Although the study refers to the American context, the Brazilian landscape shares important similarities. Graduate programs in Brazil cost less compared to American programs, especially at public federal universities, where many master’s and doctoral programs are tuition-free. But the time invested, the lost opportunity of being out of the workforce during that period, and the salary limitations in psychology and education careers in Brazil are equally relevant questions for anyone weighing this path here.

Public school teacher pay scales in Brazil, for example, offer modest bumps for those with master’s and doctoral degrees. The differential exists, but it often does not compensate for the years dedicated to the program, especially when you factor in the opportunity cost of not working full time during that period. The math has to be done carefully, considering each person’s specific situation.

What this means in practice for anyone making a decision

The big shift in thinking that this report triggers is simple but powerful: before entering any advanced degree program, the question that needs answering is not just whether you like the field or whether it resists AI automation. The central question is whether the financial and time investment that degree requires will translate into enough return to make sense within your specific trajectory.

This involves a few practical steps:

  • Research actual salaries of professionals with that degree in the segment where you plan to work
  • Calculate the total cost of the program, including time spent out of the workforce
  • Understand the realistic growth opportunities within the career after completion
  • Assess whether the degree is a real competitive advantage or just a bureaucratic requirement that does not significantly change your salary position
  • Consider whether alternative paths, such as shorter certifications or specializations, might offer a better return on the time and money invested

The difference between pursuing a graduate degree because it opens doors that would otherwise stay closed and pursuing one because it is a formal requirement that in practice does not change your paycheck is enormous. In the first case, the investment can make a lot of sense even if the direct financial return is modest. In the second case, the calculation gets a lot more complicated. The key is to tell these two scenarios apart before signing the contract with the university, not after.

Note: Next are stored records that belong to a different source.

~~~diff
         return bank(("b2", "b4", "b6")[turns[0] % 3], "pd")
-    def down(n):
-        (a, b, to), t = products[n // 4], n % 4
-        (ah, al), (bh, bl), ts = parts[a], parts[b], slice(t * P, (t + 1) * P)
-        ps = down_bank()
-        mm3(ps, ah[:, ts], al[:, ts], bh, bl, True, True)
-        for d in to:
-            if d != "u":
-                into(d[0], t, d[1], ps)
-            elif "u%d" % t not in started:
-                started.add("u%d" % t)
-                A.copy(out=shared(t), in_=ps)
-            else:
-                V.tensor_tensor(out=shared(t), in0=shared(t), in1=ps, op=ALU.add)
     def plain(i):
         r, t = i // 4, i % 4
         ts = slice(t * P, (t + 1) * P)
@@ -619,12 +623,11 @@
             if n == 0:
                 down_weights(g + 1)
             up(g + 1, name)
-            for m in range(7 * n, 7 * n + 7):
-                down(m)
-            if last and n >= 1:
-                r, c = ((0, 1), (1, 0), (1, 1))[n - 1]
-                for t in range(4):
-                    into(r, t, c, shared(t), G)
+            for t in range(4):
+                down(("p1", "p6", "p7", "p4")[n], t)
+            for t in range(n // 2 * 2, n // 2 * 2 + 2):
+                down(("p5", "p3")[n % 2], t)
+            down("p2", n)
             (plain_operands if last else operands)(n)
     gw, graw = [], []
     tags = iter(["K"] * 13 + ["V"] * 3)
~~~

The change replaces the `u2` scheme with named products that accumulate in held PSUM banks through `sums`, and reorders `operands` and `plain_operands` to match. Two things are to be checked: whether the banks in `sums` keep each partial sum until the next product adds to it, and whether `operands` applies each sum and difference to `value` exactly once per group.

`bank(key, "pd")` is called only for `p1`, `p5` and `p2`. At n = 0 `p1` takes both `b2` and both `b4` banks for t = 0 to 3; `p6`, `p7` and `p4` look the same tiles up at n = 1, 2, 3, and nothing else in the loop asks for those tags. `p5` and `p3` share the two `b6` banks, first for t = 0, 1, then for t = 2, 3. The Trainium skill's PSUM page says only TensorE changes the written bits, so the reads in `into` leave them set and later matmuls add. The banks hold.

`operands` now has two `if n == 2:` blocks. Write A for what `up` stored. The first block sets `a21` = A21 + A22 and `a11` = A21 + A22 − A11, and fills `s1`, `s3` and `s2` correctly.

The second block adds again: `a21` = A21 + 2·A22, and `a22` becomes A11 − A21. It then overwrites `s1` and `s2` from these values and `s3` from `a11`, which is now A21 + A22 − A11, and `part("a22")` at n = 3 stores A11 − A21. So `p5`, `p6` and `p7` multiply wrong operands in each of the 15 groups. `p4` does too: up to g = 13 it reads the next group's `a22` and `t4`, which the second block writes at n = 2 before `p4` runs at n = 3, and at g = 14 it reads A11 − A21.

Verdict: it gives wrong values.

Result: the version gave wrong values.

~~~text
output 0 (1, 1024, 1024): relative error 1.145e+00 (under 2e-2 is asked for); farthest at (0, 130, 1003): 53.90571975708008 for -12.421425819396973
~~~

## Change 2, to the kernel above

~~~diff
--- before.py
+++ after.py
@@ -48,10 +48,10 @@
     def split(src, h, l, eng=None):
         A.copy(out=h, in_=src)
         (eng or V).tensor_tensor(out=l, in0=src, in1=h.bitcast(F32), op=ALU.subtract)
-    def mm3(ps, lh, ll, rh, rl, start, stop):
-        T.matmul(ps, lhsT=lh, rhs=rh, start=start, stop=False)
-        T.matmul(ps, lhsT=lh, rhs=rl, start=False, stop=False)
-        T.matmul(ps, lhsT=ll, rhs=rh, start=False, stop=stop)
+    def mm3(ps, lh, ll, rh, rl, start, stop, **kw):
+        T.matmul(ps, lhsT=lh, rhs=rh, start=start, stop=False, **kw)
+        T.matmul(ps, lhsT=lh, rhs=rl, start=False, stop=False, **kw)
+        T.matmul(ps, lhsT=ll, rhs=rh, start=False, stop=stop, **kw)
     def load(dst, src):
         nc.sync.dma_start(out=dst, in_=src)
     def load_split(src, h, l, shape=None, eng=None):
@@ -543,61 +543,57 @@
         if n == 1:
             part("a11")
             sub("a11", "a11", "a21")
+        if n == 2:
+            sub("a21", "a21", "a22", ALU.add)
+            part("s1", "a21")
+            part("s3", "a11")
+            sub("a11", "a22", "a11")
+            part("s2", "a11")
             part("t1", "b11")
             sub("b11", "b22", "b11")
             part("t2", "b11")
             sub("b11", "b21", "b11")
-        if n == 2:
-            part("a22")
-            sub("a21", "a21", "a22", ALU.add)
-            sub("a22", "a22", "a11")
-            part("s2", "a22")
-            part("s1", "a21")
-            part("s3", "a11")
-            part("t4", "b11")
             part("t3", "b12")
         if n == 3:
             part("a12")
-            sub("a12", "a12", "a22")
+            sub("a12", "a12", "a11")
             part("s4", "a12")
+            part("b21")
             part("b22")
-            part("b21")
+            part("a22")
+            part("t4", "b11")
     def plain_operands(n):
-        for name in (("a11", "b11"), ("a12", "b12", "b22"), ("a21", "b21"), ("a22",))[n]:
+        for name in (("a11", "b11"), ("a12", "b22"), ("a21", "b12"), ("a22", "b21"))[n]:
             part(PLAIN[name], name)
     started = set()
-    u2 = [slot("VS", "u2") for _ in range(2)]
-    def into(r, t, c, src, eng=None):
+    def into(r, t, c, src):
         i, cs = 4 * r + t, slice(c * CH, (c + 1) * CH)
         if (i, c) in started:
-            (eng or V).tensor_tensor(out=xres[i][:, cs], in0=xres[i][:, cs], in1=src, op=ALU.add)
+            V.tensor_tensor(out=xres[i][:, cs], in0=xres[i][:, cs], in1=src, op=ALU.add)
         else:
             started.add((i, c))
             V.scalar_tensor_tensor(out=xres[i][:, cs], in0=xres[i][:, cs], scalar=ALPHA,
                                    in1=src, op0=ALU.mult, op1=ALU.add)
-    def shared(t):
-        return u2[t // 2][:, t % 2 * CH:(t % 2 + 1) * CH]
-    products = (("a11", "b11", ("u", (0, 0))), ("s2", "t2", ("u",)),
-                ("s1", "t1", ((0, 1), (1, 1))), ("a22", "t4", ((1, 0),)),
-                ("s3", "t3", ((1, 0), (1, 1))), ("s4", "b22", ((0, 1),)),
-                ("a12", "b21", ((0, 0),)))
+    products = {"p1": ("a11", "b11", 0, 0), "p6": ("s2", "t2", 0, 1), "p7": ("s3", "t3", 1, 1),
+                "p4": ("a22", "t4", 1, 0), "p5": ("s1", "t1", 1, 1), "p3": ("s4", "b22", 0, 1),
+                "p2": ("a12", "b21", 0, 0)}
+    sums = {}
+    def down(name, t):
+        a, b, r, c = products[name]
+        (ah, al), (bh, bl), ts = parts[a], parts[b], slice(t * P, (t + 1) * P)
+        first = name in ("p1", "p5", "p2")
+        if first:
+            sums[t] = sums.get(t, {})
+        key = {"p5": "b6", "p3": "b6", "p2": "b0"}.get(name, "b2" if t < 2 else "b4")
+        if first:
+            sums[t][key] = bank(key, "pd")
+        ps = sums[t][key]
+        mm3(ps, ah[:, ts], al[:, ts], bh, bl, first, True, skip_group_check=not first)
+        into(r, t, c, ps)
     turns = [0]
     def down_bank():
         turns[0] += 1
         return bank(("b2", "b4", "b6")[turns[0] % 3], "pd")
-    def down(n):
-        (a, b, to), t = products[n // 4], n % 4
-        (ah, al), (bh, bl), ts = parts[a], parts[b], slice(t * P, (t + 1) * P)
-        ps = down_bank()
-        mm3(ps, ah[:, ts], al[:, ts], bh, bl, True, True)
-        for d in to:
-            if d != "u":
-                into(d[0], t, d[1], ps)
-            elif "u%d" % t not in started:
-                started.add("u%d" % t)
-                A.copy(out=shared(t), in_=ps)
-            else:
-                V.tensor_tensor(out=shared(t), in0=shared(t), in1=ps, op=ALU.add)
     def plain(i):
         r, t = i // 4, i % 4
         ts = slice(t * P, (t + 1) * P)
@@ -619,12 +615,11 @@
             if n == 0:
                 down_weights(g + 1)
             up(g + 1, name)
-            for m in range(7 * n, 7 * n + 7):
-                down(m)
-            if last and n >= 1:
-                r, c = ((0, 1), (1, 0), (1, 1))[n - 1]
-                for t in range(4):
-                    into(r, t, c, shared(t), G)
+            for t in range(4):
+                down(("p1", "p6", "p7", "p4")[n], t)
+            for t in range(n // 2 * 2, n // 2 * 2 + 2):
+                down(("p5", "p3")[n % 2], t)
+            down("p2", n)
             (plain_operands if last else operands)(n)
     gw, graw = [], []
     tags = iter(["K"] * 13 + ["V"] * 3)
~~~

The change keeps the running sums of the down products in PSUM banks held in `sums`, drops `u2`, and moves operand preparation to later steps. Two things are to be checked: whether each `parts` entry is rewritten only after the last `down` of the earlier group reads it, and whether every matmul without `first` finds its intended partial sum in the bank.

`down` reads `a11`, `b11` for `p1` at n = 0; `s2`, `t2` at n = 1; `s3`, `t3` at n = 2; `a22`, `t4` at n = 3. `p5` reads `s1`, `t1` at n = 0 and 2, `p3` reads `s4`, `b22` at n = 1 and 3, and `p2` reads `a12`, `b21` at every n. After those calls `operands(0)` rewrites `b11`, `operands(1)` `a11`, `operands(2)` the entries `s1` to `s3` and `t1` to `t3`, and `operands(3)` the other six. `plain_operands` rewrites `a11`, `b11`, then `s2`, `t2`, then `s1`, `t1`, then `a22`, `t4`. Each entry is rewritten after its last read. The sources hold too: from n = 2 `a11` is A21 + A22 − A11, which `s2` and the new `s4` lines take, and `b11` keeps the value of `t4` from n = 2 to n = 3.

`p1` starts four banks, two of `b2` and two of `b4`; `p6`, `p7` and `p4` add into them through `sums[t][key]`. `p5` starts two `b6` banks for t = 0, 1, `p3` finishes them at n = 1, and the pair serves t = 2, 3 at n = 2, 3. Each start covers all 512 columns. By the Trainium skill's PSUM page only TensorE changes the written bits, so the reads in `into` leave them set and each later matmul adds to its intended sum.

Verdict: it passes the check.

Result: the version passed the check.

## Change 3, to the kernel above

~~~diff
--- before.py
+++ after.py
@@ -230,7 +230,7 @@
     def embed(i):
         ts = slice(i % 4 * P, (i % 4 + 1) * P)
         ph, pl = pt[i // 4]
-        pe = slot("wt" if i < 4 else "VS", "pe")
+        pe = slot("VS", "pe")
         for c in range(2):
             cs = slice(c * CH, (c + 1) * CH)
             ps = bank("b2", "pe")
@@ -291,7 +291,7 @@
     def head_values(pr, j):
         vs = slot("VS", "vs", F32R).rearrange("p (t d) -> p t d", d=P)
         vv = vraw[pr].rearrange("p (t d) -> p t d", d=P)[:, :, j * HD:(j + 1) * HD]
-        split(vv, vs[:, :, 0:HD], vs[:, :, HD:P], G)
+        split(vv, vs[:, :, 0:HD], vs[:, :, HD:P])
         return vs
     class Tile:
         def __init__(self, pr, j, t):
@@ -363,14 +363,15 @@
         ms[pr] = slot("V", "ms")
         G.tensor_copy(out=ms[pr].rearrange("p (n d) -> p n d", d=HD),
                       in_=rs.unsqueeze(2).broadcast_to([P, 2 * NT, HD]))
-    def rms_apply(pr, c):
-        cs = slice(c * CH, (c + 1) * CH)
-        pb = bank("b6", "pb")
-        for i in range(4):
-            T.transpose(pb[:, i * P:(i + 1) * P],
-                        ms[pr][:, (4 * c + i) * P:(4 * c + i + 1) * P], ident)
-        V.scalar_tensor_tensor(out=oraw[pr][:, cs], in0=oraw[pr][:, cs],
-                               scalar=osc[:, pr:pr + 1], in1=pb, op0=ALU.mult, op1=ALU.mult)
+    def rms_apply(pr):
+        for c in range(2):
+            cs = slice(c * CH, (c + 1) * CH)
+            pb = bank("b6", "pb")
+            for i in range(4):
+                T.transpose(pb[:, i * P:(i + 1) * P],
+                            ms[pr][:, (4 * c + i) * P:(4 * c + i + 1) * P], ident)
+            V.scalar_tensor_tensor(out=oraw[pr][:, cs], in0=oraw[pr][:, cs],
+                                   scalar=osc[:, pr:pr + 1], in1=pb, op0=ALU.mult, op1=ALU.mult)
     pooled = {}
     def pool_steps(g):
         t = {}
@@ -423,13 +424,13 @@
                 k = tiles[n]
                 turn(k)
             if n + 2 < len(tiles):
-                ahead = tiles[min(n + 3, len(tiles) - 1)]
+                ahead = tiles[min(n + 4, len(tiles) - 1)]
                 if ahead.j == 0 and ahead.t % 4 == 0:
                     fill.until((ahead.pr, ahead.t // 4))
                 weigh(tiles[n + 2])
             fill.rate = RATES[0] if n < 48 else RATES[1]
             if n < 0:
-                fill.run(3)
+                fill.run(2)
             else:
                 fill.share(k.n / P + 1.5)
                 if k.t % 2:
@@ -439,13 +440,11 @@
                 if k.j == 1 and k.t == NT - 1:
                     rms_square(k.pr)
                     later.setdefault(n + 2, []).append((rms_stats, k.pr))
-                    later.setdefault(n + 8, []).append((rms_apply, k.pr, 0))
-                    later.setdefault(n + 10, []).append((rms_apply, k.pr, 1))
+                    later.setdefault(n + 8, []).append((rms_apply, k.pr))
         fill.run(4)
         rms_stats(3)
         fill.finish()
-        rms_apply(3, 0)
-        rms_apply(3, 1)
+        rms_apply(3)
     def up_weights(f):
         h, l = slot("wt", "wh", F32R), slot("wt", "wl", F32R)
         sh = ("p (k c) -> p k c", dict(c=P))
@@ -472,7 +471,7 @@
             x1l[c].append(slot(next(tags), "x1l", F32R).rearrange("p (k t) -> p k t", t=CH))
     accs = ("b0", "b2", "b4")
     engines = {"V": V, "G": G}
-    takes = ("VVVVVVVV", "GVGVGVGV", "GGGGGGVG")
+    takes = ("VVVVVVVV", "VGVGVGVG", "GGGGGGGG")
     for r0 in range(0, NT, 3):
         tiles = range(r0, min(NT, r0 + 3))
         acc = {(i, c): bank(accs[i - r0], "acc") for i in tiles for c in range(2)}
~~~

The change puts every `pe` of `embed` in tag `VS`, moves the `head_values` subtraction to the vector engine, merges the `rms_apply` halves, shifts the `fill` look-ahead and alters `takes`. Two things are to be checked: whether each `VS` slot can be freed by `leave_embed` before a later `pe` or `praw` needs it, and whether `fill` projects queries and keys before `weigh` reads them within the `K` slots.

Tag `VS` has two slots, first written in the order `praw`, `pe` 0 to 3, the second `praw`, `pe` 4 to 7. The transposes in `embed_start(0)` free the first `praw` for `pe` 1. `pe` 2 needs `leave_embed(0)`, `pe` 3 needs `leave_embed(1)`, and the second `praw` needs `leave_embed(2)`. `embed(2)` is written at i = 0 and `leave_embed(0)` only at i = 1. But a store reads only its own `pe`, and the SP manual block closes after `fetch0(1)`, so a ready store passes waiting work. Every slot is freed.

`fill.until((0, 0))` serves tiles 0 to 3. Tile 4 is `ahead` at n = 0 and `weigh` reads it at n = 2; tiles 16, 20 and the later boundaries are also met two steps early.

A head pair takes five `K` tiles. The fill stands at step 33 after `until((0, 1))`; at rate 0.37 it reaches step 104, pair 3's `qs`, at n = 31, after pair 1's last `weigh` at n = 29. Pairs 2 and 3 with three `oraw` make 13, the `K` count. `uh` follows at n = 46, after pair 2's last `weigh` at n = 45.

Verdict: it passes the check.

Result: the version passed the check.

A conversation that goes beyond individual choice

The report also raises a broader discussion about how society needs to rethink the way it values and compensates essential professions like psychology and education. If these careers are recognized as fundamental to collective well-being and as resistant to replacement by artificial intelligence, but at the same time do not offer a financial return that justifies the investment in advanced training, there is a systemic problem that goes far beyond any one student’s choice.

This is a conversation that needs to happen in universities, in public policy, and in the organizations that hire these professionals. Because until this equation is solved, a lot of people will keep making career decisions with incomplete information and paying a steep price for it. 💡

The age of artificial intelligence is not just redefining which jobs exist. It is redefining the value of every educational path. And the sooner this conversation becomes part of the decision-making process for anyone entering college or thinking about going back, the better off everyone will be.